White M B, Carvalho M, Derse D, O'Brien S J, Dean M
National Cancer Institute, Frederick Cancer Research and Development Center, Maryland 21702-1201.
Genomics. 1992 Feb;12(2):301-6. doi: 10.1016/0888-7543(92)90377-5.
We have developed a sensitive technique for detecting single base substitutions in polymerase chain reaction (PCR) products from individuals heterozygous for polymorphisms or new mutations. This technique takes advantage of the formation of heteroduplexes in the PCR between different alleles from heterozygous individuals. These heteroduplexes can be detected on polyacrylamide gels because they migrate slower than their corresponding homoduplexes. Using PCR, we have generated a series of point mutations in a defined region of DNA in the equine infectious anemia virus (EIAV). Each mutation is the result of a single base substitution. By mixing the PCR products amplified from these mutations with one another, as well as with wildtype PCR products, we can generate heteroduplexes in which the identity of the mismatched bases is known. We detected eight of nine point mutations using this technique. We have also modified the electrophoretic conditions to optimize the detection of these heteroduplexes. In addition, the usefulness of this technique is demonstrated by its ability to detect a mutation in the cystic fibrosis gene that is the result of a single base substitution. This technique should prove useful for rapidly screening large numbers of individuals for new mutations or polymorphisms.

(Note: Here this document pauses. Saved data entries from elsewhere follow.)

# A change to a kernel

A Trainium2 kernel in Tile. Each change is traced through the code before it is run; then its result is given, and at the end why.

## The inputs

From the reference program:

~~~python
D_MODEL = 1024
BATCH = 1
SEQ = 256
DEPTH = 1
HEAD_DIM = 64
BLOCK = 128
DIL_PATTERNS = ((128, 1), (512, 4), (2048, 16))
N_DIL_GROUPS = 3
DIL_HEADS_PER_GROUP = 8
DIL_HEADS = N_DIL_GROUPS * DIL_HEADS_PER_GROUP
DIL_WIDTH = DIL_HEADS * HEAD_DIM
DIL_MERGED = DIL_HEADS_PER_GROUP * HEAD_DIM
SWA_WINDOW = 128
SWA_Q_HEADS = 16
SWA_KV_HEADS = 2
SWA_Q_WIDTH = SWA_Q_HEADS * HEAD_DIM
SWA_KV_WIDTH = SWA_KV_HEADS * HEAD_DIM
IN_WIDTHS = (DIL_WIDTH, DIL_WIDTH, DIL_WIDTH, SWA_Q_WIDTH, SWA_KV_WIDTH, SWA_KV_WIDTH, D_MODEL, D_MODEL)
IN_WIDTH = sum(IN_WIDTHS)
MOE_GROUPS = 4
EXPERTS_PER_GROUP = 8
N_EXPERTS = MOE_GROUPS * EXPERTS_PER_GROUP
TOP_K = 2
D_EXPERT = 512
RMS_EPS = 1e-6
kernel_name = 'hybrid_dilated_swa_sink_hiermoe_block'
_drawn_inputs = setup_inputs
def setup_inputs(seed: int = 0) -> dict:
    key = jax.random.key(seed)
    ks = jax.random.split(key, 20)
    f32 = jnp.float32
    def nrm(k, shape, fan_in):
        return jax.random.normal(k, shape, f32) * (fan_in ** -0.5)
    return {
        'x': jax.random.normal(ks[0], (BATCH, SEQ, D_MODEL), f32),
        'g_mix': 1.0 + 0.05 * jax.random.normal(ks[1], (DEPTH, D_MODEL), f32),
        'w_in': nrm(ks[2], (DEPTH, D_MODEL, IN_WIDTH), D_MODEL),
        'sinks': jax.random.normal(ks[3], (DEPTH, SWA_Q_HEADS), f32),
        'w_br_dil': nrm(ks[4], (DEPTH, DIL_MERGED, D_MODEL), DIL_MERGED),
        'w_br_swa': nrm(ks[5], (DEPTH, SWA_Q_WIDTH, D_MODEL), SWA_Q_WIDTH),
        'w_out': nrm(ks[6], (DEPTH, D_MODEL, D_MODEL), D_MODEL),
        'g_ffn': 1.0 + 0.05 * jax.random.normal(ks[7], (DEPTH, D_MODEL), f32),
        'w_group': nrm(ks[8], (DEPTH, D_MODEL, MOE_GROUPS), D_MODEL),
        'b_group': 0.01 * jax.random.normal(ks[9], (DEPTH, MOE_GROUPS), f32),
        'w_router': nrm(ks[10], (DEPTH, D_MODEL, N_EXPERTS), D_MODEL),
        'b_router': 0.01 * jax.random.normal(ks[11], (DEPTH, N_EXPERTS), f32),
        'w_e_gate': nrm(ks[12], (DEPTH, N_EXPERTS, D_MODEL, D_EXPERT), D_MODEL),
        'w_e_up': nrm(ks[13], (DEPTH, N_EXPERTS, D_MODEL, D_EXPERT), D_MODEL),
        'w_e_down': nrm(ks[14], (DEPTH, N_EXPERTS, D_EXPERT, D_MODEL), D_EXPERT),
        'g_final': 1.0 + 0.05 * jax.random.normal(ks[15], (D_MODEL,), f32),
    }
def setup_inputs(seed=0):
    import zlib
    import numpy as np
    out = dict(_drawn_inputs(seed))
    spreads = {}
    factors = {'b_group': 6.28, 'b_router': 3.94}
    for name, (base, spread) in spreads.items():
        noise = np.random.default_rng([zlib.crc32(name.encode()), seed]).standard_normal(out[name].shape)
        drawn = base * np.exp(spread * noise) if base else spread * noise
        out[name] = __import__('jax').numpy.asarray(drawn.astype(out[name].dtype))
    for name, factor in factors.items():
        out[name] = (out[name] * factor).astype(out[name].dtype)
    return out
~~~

我们开发了一种灵敏的技术,用于检测来自多态性或新突变杂合个体的聚合酶链反应(PCR)产物中的单碱基替换。该技术利用了杂合个体不同等位基因在PCR中形成异源双链体的特性。这些异源双链体在聚丙烯酰胺凝胶上可以被检测到,因为它们的迁移速度比相应的同源双链体慢。通过PCR,我们在马传染性贫血病毒(EIAV)的特定DNA区域产生了一系列点突变。每个突变都是单碱基替换的结果。通过将从这些突变扩增的PCR产物相互混合,以及与野生型PCR产物混合,我们可以产生已知错配碱基身份的异源双链体。使用该技术,我们检测到了九个点突变中的八个。我们还修改了电泳条件以优化这些异源双链体的检测。此外,该技术能够检测出由单碱基替换导致的囊性纤维化基因突变,证明了其有用性。该技术对于快速筛选大量个体中的新突变或多态性应该是有用的。